Больной ходил по общежитию, стучал в двери и вызывал для объяснения людей, чьи голоса воспринимал. Наряду с этим его беспокоили кратковременные (до 15 мин), но тяжелые наплывы мыслей в голове; иногда и ощущение, что его мысли известны окружающим, могут быть использованы шпионами, в связи с чем даже возникали суицидные мысли (думал нырнуть в прорубь на Неве). Сам обратился в психоневрологический диспансер, был направлен в психиатрическую больницу, где находился с 29.01. по 24.03.86 г. Тогда больной высказывал мысли о том, что все в общежитии, в институте, а затем — ив отделении смотрят на него по-особенному, насмешливо, говорят о нем плохое, осуждают его и т. д.

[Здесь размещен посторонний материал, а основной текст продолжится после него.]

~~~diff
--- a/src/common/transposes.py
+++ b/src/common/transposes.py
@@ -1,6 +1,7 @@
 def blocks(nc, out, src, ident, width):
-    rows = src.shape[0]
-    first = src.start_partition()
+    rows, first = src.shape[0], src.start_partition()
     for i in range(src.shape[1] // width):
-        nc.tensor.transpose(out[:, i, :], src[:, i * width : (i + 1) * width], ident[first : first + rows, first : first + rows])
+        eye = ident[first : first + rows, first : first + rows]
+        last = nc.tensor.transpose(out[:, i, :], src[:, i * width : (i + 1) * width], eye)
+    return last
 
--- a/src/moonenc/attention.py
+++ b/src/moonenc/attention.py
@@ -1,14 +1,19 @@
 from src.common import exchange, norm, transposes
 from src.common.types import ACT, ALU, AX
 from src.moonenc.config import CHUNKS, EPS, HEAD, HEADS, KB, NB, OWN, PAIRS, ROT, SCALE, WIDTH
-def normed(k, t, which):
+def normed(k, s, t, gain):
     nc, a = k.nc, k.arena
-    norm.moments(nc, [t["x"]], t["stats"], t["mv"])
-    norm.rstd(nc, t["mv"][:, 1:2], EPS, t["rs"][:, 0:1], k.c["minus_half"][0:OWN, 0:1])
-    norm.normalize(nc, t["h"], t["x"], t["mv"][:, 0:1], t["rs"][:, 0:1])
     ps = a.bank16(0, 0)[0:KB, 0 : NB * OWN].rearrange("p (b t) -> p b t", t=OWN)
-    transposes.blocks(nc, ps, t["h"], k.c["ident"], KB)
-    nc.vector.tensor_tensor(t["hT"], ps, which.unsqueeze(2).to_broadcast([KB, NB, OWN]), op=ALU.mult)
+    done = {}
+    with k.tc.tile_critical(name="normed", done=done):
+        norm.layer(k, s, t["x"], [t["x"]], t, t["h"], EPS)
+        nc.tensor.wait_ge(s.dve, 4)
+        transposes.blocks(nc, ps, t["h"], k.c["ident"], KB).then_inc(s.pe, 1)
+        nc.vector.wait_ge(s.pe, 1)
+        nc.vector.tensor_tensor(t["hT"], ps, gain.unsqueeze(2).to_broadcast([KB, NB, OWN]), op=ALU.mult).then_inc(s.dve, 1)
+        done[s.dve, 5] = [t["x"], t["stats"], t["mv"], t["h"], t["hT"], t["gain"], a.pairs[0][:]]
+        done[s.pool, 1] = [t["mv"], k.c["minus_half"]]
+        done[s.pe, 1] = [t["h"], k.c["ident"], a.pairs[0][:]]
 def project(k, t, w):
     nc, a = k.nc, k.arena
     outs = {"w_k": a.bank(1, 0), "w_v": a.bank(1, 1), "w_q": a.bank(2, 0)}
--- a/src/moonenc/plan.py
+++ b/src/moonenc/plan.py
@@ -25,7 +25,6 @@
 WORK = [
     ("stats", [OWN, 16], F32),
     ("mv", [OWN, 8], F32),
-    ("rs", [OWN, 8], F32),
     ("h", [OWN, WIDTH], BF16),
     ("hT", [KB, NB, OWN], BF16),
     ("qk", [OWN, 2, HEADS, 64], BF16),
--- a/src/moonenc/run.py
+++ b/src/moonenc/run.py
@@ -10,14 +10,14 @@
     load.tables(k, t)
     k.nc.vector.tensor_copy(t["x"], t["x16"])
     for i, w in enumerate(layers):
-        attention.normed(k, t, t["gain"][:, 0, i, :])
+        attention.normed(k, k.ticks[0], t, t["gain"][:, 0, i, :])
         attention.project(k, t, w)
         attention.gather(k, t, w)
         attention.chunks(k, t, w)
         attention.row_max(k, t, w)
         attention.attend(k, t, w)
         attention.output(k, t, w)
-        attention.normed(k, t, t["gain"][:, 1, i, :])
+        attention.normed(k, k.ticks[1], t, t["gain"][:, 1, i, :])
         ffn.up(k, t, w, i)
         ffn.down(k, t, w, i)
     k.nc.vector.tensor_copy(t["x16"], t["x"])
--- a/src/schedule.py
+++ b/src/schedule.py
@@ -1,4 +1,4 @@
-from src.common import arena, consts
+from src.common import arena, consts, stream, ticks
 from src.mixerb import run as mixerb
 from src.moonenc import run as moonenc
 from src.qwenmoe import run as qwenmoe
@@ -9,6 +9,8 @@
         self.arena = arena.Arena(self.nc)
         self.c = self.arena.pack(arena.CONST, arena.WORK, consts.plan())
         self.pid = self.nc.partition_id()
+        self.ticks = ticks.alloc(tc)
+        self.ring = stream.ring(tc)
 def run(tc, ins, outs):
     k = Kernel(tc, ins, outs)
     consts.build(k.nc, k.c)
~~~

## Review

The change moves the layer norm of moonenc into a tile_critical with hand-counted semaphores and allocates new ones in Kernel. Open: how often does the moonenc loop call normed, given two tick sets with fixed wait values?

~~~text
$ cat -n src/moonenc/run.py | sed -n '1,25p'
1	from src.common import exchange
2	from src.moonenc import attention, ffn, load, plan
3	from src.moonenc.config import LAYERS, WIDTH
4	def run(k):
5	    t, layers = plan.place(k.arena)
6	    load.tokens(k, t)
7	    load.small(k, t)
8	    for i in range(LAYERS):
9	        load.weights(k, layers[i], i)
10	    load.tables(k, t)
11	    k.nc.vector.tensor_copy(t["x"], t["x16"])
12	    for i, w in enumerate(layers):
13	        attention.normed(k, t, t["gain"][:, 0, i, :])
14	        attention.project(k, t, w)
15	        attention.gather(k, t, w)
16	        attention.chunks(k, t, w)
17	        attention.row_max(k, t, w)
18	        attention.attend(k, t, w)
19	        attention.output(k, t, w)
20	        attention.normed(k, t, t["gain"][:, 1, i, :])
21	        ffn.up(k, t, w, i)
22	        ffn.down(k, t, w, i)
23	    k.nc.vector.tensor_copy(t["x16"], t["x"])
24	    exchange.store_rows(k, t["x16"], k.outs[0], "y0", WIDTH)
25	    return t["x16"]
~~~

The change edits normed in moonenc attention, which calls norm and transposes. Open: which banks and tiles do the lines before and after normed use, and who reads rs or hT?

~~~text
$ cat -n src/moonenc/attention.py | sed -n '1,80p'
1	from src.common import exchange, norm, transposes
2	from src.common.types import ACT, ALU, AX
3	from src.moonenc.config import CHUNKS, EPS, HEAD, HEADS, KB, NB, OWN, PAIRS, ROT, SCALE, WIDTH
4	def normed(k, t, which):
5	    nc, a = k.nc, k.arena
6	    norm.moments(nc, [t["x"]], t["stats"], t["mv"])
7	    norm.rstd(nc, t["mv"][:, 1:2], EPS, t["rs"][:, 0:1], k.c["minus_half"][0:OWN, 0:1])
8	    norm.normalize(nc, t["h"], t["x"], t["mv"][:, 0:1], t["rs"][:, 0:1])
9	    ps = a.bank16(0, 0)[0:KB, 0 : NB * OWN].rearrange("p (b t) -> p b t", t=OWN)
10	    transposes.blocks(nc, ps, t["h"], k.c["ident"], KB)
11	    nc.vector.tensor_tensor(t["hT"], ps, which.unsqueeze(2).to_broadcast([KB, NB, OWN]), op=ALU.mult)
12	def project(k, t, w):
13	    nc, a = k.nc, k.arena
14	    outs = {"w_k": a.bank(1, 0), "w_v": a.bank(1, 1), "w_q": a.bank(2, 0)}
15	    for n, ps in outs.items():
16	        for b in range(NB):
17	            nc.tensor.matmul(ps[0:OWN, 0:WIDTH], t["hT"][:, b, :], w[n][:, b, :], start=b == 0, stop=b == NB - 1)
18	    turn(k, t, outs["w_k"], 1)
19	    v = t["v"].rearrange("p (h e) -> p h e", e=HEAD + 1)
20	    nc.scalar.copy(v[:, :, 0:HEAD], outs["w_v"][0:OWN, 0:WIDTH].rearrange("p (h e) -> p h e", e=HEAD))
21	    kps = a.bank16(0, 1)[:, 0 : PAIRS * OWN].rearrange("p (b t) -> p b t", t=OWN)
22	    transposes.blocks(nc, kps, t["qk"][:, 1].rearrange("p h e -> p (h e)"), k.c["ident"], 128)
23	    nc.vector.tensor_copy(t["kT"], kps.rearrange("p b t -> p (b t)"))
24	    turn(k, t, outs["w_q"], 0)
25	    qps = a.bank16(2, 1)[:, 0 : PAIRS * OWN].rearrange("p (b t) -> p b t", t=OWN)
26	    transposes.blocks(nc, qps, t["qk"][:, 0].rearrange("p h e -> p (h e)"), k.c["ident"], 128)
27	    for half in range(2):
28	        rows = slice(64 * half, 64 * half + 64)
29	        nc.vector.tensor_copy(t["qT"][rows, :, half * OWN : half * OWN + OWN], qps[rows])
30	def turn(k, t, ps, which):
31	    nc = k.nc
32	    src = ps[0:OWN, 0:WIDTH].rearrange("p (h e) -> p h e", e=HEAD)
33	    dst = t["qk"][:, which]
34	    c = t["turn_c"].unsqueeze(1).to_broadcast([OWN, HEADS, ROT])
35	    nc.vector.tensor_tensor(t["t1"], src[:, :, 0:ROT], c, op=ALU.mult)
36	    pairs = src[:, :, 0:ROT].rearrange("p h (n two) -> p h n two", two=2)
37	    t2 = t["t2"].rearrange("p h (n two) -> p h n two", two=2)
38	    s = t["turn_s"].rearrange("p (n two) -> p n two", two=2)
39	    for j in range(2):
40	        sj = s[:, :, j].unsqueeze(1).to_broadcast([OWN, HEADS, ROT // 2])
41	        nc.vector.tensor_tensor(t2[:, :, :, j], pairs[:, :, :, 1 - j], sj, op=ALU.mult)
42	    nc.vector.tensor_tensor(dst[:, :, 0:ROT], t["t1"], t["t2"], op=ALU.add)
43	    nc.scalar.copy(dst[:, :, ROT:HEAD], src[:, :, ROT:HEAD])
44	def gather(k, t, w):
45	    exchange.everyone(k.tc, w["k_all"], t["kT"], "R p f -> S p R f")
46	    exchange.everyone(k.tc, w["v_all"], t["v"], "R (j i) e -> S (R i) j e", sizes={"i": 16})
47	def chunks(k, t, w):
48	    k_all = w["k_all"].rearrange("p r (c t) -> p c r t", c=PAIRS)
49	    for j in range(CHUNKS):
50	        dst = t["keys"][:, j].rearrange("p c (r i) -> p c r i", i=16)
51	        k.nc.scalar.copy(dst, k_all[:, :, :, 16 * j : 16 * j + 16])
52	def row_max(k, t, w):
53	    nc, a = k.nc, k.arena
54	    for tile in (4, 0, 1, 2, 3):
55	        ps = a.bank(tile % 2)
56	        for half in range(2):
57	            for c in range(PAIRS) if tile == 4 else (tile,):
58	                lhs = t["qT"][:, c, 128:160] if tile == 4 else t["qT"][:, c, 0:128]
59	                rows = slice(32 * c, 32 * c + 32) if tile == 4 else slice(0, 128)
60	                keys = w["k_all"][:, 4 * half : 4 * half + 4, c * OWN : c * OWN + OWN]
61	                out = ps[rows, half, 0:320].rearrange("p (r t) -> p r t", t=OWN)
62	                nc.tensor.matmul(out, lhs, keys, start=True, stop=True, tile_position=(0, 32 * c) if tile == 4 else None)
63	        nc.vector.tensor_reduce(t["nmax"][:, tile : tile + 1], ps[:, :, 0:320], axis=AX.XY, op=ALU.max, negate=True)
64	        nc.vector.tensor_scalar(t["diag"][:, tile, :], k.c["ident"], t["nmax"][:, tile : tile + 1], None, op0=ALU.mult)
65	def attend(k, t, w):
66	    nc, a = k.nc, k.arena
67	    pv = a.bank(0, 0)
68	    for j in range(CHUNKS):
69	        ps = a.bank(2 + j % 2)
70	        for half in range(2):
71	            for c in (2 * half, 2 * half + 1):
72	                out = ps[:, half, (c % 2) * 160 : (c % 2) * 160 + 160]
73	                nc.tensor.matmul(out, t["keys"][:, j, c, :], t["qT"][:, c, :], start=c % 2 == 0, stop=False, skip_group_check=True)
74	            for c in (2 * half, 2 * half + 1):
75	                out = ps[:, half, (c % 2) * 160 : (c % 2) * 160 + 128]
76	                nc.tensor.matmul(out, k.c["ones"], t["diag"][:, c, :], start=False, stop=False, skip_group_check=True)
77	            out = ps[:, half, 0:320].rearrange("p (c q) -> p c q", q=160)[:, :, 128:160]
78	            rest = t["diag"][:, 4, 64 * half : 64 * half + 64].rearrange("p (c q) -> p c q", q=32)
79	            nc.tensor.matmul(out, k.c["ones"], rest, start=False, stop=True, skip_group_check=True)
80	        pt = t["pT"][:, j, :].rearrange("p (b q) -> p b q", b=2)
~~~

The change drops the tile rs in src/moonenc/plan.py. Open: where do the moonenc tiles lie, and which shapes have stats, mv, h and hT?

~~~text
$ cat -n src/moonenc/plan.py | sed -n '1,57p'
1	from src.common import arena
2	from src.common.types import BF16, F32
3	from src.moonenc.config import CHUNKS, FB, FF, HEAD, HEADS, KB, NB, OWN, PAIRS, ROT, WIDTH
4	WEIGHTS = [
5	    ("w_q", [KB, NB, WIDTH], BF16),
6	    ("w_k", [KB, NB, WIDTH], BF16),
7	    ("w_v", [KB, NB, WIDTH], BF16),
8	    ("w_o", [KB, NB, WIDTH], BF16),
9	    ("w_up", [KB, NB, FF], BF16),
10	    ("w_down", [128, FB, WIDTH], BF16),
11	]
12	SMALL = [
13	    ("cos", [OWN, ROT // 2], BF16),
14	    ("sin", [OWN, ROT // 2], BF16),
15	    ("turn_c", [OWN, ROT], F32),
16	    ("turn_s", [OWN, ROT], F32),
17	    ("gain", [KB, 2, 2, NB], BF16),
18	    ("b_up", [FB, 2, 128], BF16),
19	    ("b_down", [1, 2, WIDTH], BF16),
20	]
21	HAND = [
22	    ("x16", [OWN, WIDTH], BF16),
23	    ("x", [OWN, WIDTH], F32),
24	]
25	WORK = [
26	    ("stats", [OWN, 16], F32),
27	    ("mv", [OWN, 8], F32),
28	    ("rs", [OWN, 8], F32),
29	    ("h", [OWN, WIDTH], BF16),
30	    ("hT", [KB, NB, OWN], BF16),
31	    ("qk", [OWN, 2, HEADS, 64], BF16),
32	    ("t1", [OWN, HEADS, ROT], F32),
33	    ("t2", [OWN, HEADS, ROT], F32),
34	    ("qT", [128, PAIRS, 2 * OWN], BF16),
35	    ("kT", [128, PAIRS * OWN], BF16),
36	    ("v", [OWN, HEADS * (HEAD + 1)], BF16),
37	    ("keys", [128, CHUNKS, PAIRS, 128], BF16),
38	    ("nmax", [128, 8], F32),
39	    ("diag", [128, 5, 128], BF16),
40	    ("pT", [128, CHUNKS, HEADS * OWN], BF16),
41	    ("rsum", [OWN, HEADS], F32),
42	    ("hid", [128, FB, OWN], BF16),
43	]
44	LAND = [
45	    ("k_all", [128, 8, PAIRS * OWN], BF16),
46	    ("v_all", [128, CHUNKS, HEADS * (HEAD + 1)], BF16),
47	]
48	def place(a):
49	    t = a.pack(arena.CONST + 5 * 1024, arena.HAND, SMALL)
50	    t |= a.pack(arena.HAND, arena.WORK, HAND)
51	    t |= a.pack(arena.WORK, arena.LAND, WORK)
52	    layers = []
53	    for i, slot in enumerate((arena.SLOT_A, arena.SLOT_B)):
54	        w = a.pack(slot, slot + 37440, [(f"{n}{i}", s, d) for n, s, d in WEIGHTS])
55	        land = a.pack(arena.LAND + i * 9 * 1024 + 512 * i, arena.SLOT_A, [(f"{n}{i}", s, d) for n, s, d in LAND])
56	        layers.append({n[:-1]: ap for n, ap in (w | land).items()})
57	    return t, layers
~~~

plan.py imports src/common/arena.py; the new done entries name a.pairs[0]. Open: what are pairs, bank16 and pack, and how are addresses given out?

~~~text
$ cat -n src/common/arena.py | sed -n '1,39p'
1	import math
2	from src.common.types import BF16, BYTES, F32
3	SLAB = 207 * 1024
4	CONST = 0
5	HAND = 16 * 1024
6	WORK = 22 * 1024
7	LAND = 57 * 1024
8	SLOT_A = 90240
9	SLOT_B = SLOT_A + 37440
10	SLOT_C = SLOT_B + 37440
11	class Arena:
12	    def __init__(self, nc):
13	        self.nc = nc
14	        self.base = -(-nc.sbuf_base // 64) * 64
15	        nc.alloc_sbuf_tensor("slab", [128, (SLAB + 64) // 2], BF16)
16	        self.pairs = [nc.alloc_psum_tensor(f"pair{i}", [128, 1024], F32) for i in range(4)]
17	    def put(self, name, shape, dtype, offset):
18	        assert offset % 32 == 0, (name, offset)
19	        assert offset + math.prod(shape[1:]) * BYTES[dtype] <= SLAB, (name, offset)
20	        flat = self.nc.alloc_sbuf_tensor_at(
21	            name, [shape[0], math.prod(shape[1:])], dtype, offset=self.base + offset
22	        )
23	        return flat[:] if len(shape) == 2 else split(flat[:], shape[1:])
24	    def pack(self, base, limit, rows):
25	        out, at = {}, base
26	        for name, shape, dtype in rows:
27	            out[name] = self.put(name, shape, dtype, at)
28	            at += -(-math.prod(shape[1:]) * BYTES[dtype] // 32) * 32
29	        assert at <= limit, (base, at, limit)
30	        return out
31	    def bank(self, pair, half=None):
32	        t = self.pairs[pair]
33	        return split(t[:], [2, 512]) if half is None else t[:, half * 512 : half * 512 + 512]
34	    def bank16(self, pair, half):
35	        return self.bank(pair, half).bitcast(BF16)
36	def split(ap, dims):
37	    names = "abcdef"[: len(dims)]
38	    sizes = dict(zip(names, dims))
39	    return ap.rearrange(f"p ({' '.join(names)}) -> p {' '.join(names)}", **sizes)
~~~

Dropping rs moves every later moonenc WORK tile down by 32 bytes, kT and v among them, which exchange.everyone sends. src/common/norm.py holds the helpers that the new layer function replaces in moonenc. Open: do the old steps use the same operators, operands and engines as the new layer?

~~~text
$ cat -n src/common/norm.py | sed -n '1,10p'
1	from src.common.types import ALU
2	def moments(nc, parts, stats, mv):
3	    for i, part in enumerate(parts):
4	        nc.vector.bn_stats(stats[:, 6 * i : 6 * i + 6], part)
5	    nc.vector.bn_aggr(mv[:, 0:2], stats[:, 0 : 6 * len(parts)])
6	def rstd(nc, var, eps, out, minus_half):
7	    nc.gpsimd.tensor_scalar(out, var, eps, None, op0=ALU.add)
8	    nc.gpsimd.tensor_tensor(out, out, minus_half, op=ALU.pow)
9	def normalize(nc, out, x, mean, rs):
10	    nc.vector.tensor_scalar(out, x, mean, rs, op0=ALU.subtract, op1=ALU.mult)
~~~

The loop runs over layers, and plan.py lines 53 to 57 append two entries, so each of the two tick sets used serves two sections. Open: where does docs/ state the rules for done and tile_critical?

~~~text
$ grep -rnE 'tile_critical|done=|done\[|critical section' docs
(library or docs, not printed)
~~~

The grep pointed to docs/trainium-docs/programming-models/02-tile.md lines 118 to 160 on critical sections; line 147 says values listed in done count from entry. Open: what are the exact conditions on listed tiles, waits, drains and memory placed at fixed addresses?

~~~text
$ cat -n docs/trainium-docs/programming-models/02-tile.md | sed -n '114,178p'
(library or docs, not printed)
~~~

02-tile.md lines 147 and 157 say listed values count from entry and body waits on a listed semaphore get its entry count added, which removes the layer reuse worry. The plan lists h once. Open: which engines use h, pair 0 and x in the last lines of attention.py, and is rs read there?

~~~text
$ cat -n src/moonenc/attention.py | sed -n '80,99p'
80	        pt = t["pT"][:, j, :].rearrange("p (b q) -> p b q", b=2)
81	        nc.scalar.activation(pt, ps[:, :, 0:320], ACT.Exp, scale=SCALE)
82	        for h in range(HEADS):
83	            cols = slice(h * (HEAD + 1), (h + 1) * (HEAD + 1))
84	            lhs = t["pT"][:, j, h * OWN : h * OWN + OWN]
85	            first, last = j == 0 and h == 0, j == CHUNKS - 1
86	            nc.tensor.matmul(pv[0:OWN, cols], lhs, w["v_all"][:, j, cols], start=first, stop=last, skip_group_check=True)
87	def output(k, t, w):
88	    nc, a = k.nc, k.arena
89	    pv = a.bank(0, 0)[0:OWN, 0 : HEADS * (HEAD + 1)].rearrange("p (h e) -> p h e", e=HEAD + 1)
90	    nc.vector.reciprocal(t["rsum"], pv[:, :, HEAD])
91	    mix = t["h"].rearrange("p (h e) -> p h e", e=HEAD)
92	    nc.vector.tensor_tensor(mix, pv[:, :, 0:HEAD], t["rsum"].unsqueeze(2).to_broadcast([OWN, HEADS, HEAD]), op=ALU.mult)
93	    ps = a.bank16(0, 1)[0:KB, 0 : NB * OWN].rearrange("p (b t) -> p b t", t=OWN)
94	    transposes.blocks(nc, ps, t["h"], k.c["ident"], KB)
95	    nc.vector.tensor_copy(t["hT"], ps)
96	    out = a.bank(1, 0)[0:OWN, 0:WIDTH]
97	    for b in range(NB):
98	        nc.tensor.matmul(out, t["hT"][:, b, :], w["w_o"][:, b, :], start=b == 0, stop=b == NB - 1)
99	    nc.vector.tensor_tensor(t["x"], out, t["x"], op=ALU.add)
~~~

Наблюдались тогда и слуховые вербальные галлюцинации в виде диалога, одни из которых осуждали, ругали больного, а другие (женские), напротив, защищали его. «Голоса» осуждали его за слабость, безволие, причем выделялся голос соседа по комнате. Одновременно в первые дни пребывания в отделении отмечена и абстинентная симптоматика, в дальнейшем подвергшаяся полной редукции. Под влиянием лечения, примерно через 11/2 — 2 нед после госпитализации, голоса стали отдаленными и затем исчезли. Более устойчивыми оказались бредовые идеи отношения и преследования со стороны соседа по комнате и других проживавших в том общежитии лиц. После их исчезновения и стабилизации хорошего состояния больной был выписан из больницы.